'I Don't See a Way Out' for U.S. Hostages in Iran, Says Former Detainee

Hua Qu, the wife of Iran detainee Xiyue Wang, holds a portrait of her family in Princeton, N.J., on May 9, 2018. (AP Photo/Matt Rourke)

As three U.S. hostages — one seized by North Korea during the Obama administration, two seized during the Trump administration — fly home to the United States, Secretary of State Mike Pompeo was less certain about the outcome of other American detainees.

Advertisement

Speaking to the traveling press corps in Japan today, Pompeo was asked about the announcement of the Iran deal being scrapped at the same time negotiations with North Korea moved forward, and three hostages being liberated from Kim Jong-un’s forced labor camps while more Americans languish in Iran’s hellish prisons.

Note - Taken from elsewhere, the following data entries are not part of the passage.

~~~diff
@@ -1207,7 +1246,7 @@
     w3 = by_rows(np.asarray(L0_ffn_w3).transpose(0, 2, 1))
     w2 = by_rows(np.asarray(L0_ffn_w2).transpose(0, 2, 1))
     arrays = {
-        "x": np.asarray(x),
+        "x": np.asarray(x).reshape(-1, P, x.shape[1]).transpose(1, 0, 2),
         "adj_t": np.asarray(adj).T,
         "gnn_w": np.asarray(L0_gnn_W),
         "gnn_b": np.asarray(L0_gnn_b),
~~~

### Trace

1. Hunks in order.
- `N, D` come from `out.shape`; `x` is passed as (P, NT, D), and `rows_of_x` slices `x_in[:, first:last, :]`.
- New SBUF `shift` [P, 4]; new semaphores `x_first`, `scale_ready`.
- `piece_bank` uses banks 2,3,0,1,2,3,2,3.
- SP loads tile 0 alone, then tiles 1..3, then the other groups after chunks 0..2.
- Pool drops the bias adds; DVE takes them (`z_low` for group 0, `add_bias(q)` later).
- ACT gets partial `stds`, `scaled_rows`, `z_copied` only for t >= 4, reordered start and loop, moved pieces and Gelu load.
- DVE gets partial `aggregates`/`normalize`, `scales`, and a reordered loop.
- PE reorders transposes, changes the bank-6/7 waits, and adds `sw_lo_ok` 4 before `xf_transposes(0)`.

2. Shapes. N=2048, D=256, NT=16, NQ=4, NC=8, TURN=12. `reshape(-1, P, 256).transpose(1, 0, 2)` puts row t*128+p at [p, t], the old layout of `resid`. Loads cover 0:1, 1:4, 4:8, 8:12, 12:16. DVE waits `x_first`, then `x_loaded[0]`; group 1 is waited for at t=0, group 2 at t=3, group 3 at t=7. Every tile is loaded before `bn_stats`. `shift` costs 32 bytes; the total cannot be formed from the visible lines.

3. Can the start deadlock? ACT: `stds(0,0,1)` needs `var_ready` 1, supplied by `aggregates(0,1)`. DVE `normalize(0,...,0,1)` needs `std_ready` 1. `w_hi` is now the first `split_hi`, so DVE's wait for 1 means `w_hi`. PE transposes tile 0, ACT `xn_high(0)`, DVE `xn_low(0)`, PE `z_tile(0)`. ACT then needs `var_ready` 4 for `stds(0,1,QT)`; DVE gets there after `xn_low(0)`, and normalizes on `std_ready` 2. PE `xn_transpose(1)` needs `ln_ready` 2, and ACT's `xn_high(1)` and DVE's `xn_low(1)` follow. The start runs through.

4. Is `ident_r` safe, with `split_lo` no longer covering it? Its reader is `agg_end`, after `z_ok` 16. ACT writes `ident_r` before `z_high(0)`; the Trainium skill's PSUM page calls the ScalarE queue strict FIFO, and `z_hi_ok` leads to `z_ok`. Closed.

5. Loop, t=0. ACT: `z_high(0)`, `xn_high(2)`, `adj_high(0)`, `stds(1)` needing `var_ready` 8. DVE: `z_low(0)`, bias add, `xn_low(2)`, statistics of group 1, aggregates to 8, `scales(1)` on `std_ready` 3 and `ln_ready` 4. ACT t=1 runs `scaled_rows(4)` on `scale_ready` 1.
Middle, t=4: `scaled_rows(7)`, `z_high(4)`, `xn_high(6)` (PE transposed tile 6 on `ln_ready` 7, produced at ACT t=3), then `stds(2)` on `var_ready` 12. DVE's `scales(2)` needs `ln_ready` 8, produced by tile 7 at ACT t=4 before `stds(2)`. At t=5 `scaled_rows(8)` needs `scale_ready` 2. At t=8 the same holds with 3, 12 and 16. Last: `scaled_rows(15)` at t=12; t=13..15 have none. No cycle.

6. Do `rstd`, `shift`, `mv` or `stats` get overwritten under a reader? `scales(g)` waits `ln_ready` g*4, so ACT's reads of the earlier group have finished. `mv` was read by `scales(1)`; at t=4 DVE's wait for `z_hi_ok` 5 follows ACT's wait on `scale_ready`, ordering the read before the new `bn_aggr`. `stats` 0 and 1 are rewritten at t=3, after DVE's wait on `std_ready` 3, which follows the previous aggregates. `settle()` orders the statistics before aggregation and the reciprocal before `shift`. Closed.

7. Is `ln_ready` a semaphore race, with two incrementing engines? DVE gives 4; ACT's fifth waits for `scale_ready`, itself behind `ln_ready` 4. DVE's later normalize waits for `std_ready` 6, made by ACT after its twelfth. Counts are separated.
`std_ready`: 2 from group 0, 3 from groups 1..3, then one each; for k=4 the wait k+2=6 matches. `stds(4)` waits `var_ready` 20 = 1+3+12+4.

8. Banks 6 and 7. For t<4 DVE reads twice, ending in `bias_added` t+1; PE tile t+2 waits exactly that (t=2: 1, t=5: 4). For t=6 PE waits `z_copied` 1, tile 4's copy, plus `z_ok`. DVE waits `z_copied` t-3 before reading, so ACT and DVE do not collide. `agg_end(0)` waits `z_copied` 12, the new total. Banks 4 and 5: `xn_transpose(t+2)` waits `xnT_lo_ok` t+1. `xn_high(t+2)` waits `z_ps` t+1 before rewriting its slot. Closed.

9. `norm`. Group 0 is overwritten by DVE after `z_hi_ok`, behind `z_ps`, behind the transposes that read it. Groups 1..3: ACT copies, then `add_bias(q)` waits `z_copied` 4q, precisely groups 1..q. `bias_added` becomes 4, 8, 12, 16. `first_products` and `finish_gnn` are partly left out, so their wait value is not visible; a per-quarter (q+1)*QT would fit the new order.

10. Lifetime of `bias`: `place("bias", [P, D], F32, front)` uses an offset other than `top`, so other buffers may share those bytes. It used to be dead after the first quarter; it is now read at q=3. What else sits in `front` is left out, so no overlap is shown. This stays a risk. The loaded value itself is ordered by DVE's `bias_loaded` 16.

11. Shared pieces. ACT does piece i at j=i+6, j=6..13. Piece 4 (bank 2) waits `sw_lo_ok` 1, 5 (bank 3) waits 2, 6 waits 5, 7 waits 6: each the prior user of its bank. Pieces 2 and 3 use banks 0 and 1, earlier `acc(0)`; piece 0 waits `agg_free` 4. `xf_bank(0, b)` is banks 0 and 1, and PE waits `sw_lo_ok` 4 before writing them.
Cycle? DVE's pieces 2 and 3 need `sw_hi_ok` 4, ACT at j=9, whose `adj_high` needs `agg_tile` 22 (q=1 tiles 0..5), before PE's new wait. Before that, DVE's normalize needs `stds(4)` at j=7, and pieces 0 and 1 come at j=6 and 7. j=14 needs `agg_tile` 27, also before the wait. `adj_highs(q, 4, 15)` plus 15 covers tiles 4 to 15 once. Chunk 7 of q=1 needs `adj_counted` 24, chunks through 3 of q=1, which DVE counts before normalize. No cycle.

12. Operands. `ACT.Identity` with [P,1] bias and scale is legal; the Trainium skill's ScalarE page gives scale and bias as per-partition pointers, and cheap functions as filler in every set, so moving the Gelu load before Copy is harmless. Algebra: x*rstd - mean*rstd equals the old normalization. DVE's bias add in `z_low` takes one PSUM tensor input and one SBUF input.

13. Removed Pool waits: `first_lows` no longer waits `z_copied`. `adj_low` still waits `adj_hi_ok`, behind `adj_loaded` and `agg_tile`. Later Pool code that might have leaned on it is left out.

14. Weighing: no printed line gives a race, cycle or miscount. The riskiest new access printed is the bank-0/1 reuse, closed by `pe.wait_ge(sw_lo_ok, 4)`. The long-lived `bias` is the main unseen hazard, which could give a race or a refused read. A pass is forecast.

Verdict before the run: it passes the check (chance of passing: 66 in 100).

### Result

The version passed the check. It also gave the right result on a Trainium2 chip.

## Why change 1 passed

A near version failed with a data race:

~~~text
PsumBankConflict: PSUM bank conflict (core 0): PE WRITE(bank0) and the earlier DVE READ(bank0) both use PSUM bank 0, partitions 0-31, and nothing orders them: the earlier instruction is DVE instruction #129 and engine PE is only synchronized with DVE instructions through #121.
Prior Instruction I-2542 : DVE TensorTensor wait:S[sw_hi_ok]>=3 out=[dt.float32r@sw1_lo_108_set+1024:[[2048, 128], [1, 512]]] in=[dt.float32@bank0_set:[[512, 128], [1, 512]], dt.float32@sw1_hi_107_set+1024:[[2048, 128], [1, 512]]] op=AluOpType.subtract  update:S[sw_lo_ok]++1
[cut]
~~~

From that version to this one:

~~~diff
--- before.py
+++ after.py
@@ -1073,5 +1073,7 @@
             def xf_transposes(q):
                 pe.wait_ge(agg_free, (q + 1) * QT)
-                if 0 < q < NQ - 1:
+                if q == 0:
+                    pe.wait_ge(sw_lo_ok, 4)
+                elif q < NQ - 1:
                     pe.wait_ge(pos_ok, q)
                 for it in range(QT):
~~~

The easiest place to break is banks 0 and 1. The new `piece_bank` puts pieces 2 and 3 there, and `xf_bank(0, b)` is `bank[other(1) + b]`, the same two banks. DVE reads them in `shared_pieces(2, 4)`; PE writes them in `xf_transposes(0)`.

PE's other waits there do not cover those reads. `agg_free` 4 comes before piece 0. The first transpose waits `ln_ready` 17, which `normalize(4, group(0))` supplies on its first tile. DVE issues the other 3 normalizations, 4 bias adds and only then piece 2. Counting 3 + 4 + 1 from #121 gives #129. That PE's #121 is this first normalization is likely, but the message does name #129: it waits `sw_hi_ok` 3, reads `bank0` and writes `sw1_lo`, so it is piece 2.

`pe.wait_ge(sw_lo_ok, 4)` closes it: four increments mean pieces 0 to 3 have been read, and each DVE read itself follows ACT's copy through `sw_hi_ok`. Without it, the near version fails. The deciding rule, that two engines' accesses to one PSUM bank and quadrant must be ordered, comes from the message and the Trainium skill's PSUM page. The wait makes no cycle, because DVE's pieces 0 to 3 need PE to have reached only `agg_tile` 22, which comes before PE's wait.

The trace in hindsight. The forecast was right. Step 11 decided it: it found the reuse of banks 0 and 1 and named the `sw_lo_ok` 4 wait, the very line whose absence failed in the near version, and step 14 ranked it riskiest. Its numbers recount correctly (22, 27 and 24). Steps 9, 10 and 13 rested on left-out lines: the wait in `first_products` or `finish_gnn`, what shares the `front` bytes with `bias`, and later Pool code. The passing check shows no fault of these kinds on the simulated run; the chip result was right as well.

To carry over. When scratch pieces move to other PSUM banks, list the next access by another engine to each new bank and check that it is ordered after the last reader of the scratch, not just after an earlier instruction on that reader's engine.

“People might say you’re leaving some Americans behind while you’re picking others,” a reporter noted.

“Well, we’re doing our best to get them all back. There are Americans being held in several places, right. There are Americans detained in Syria as well,” Pompeo said, not directly referring to journalist Austin Tice, kidnapped in 2012 and believed to be held by Bashar al-Assad’s regime. “When I was the CIA director, I could see the State Department and all of the United States government was focused on getting every one of those Americans returned wherever they were.”

Washington Post reporter Jason Rezaian, who was detained on false espionage charges by Iran from November 2015 until January 2016, told CNN on Tuesday, “I don’t see a way out for these people now. There is no more – no more mechanism to negotiate with the Iranians.”

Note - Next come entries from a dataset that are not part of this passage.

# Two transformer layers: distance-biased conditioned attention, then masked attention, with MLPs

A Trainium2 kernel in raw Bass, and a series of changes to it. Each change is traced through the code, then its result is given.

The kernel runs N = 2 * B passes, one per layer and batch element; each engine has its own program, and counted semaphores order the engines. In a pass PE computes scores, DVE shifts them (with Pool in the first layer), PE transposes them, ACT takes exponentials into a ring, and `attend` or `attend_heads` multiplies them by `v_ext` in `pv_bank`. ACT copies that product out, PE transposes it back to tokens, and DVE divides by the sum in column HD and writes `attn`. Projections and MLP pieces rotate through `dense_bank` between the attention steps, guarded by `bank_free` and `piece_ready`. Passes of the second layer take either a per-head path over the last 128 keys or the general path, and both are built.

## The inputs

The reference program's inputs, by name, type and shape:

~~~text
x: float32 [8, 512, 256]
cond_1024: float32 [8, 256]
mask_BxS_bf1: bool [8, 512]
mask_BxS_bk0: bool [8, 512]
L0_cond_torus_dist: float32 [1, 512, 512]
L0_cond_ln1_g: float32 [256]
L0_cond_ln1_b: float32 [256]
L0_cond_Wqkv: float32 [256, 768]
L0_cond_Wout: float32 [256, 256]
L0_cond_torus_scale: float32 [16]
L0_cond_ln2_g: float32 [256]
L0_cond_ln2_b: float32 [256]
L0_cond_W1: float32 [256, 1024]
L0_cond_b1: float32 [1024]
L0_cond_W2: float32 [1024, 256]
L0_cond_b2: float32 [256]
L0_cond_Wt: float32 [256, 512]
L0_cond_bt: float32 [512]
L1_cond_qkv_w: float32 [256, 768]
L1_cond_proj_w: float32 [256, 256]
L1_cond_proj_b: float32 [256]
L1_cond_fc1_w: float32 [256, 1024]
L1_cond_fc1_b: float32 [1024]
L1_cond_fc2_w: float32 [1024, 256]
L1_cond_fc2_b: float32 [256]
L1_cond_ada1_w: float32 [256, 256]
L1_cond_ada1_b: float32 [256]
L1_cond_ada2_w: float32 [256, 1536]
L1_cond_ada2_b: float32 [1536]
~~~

“The five Americans that are currently being held in Iran, and Bob Levinson, who we haven’t heard about in about 11 years, these people are going to get lost in the shuffle, unfortunately,” he said.

Advertisement

Morad Tahbaz of Weston, Conn., was among several current and former staffers of the Persian Heritage Wildlife Foundation arrested on Jan. 24 and 25, according to the Center for Human Rights in Iran. Tehran Prosecutor Abbas Jafari Dowlatabadi claimed Saturday that members of the group “were gathering classified information in strategic fields under the guise of scientific and environmental projects.” Tahbaz co-founded the Persian Wildlife Heritage Foundation in Iran and Persian Wildlife Foundation in the United States to help augment conservation hampered by small budgets and meager staff allocated by the Iranian government.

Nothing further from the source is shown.